Don Van Vliet, aka Captain Beefheart, spent his teenage years in Lancaster, California, in the Mojave Desert. That desert is the only place on earth where Joshua trees grow. I drove by Lancaster the other day, on the freeway, but the town has neglected to put up a Beefheart statue so I didn’t stop.
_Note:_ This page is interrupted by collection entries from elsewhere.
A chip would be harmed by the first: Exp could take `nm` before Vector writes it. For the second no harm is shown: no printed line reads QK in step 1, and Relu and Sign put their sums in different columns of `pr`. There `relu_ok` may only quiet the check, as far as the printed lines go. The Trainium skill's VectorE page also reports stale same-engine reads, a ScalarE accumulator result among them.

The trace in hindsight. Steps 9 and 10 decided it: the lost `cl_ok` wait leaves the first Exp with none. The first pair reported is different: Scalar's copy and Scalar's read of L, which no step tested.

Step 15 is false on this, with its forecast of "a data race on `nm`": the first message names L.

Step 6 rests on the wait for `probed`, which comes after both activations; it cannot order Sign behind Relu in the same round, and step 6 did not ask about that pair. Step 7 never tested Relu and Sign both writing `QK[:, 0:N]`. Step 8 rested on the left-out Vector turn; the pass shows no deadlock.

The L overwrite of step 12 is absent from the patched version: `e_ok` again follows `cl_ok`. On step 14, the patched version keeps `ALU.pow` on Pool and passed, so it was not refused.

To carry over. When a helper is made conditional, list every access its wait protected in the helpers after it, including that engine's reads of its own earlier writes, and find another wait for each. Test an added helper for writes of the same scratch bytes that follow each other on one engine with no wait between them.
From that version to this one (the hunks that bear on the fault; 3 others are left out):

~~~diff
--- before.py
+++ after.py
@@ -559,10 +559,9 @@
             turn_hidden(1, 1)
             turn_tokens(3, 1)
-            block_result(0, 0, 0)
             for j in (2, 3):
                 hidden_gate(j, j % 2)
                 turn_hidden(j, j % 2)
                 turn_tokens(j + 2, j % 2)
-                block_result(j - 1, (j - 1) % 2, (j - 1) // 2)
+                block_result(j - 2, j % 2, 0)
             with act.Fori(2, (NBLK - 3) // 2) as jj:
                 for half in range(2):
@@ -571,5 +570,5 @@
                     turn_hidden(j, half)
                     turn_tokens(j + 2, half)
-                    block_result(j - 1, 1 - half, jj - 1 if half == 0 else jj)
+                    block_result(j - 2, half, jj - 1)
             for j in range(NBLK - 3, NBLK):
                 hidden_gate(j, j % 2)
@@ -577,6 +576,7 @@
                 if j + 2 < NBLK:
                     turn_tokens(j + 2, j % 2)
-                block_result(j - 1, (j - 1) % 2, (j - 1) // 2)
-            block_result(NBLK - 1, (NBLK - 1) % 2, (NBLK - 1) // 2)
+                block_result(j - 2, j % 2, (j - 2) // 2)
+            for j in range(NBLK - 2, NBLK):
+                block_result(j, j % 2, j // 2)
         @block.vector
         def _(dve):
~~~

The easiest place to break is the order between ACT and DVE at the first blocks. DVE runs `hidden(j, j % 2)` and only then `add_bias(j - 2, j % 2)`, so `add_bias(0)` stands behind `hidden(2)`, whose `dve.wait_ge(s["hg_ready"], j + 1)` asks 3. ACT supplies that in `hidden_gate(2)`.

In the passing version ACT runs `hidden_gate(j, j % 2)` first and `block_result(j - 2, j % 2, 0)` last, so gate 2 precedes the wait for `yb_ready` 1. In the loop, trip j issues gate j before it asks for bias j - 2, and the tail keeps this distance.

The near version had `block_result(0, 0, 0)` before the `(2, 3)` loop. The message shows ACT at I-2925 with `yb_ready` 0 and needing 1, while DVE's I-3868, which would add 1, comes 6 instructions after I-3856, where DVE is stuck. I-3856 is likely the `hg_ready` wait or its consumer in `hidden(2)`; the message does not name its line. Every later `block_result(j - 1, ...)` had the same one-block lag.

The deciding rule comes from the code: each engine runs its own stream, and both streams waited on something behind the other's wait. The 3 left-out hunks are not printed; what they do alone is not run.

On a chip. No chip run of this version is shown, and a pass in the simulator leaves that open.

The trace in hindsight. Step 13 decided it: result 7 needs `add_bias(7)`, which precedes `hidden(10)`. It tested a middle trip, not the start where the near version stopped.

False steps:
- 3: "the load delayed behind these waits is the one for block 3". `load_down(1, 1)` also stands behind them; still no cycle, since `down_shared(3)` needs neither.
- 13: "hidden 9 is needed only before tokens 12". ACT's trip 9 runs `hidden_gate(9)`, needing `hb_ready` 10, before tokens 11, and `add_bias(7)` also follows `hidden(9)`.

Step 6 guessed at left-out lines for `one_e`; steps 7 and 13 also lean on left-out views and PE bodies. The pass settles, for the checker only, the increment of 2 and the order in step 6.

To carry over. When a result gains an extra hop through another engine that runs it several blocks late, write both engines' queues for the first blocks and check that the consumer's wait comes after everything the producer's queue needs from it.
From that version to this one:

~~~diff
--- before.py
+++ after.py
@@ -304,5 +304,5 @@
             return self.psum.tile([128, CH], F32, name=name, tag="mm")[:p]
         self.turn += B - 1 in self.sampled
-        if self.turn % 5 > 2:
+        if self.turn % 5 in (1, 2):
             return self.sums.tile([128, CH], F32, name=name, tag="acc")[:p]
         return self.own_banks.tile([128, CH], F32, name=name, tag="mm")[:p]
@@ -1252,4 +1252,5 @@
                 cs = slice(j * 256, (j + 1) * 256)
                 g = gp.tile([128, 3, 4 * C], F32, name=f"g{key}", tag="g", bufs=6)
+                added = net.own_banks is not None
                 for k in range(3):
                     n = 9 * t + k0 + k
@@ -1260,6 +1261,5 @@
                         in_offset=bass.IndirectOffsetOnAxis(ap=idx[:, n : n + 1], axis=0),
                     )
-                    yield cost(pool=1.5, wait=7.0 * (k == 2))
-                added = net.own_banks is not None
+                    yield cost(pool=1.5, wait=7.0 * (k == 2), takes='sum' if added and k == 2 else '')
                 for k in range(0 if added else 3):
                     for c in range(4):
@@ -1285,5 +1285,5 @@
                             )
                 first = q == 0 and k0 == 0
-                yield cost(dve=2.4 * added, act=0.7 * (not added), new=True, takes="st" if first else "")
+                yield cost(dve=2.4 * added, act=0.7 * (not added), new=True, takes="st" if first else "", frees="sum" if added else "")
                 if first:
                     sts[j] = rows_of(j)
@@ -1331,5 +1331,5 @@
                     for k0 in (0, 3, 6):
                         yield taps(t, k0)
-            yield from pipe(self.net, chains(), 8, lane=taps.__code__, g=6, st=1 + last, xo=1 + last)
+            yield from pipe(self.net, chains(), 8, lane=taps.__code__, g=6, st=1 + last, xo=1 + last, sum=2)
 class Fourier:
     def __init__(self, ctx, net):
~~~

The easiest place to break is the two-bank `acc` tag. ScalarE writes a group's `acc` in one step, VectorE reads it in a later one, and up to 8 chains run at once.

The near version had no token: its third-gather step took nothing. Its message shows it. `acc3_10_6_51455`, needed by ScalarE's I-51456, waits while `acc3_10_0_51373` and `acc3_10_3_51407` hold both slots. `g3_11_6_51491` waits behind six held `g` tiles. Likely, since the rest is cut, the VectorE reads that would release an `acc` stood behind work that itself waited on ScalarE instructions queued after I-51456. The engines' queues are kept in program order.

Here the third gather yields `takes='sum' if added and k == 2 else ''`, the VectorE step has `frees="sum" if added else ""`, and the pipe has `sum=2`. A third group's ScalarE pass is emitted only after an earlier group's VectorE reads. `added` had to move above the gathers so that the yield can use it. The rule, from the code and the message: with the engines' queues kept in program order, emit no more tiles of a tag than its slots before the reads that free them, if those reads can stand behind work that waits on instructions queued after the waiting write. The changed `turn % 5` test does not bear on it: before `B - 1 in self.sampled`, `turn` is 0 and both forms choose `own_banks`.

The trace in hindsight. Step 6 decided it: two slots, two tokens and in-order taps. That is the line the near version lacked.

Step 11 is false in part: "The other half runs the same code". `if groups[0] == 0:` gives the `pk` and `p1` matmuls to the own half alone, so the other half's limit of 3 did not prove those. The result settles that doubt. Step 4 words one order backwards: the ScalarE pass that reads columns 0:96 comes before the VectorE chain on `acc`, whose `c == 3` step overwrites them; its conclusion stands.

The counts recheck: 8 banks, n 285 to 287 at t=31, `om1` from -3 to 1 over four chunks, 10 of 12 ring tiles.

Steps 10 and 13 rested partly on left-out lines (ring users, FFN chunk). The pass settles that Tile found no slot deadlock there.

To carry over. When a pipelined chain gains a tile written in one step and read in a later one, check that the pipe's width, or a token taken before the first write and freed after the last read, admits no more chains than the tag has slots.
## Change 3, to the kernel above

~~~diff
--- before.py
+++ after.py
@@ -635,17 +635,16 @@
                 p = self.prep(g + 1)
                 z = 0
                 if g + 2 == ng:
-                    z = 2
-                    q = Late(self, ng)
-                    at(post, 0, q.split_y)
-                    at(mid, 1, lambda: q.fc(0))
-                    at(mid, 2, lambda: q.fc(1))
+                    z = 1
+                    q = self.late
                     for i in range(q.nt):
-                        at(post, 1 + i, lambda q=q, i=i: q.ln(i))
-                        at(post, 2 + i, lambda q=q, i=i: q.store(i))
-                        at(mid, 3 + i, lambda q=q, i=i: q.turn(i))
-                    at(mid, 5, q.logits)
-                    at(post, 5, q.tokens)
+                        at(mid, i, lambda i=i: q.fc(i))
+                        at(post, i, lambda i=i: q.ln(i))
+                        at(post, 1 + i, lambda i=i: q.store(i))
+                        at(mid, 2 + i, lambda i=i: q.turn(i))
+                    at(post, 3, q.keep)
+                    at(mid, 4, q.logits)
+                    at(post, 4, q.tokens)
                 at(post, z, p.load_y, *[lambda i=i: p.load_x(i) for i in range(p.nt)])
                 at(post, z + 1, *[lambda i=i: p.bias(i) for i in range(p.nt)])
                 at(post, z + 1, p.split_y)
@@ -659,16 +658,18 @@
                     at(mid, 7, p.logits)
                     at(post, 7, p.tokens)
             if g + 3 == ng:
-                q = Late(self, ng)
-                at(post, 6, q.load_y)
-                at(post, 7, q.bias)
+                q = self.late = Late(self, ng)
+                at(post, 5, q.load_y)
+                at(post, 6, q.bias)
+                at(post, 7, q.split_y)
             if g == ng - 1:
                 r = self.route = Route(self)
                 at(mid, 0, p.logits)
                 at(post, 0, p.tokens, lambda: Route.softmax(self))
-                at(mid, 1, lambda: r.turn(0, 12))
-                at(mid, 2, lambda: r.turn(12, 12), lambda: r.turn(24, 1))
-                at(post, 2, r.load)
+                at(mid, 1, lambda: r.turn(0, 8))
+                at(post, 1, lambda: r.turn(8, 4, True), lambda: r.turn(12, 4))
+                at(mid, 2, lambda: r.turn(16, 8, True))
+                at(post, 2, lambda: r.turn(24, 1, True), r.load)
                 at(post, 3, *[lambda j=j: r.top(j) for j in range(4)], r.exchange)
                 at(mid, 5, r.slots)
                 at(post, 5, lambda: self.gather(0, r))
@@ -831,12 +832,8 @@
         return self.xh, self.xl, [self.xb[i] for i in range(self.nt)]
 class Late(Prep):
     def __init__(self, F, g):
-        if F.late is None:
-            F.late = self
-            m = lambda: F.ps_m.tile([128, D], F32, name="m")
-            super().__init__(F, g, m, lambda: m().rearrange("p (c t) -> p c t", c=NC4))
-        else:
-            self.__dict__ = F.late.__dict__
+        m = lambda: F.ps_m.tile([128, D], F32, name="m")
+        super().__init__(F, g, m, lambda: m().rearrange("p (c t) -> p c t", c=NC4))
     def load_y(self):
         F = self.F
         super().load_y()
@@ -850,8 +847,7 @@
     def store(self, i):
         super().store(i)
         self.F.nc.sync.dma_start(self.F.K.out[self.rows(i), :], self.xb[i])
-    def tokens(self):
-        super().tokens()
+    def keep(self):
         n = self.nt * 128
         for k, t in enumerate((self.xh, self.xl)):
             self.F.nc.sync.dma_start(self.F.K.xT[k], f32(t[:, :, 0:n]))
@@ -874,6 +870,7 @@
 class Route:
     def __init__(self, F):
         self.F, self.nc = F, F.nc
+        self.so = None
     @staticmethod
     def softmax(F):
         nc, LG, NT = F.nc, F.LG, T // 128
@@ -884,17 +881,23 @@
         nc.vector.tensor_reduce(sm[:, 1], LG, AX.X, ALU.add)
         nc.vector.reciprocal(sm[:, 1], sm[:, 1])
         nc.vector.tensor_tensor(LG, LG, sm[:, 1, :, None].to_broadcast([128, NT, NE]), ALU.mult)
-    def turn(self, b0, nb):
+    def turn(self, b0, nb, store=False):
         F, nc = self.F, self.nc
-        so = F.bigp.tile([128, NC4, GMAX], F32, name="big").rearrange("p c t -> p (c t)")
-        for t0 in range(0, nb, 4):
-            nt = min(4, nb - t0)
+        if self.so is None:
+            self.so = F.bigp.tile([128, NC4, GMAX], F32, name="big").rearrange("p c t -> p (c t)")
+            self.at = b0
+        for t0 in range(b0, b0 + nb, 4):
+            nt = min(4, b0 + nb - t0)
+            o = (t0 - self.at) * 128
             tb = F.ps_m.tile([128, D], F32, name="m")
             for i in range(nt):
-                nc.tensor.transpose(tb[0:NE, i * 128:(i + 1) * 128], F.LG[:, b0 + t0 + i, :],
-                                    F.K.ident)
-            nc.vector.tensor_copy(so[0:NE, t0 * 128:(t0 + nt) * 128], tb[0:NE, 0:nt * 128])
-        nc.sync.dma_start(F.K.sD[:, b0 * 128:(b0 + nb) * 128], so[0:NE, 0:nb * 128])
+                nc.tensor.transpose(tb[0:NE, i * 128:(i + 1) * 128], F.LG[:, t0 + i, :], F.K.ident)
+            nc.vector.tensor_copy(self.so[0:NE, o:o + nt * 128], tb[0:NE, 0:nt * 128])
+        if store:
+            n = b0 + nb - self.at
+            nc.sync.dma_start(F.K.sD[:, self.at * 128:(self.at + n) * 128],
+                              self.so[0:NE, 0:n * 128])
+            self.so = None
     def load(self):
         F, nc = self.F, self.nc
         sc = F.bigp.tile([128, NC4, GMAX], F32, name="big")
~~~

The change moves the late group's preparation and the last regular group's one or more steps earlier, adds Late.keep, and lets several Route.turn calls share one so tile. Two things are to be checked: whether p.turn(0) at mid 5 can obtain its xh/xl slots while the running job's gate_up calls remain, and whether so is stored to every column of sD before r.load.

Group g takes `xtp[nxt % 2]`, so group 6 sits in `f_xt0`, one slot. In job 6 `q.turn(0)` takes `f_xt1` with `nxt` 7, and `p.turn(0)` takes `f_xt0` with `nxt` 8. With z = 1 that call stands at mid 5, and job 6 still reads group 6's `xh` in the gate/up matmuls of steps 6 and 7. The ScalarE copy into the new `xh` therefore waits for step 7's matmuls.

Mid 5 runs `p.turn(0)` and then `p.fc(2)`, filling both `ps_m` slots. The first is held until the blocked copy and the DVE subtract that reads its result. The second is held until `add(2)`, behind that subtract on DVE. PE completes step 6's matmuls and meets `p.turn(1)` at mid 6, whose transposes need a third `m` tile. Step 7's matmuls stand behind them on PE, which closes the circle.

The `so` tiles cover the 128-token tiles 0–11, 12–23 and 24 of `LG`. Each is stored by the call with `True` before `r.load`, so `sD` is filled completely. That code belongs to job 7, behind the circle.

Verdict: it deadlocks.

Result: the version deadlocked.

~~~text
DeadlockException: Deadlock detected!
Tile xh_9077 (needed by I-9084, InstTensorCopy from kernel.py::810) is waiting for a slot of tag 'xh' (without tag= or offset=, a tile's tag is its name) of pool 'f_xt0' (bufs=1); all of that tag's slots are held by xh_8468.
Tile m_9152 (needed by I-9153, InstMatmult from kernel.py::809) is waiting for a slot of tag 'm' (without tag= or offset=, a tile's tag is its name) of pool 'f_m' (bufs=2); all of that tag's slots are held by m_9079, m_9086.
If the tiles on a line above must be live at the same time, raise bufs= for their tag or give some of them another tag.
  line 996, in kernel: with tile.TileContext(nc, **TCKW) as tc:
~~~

I always thought Van Vliet died in the Mojave Desert, too. The way I pictured it, Anton Corbijn came to see him there and took the cover photo of the final Beefheart album, Ice Cream for Crow (1982). That photo shows Van Vliet standing by some Joshua trees, holding his hat in front of him, a mourner at the funeral of his own career in music. Then Corbijn flew back to Amsterdam or wherever; and Van Vliet went back inside his desert house and didn’t come out again very often until he died in 2010.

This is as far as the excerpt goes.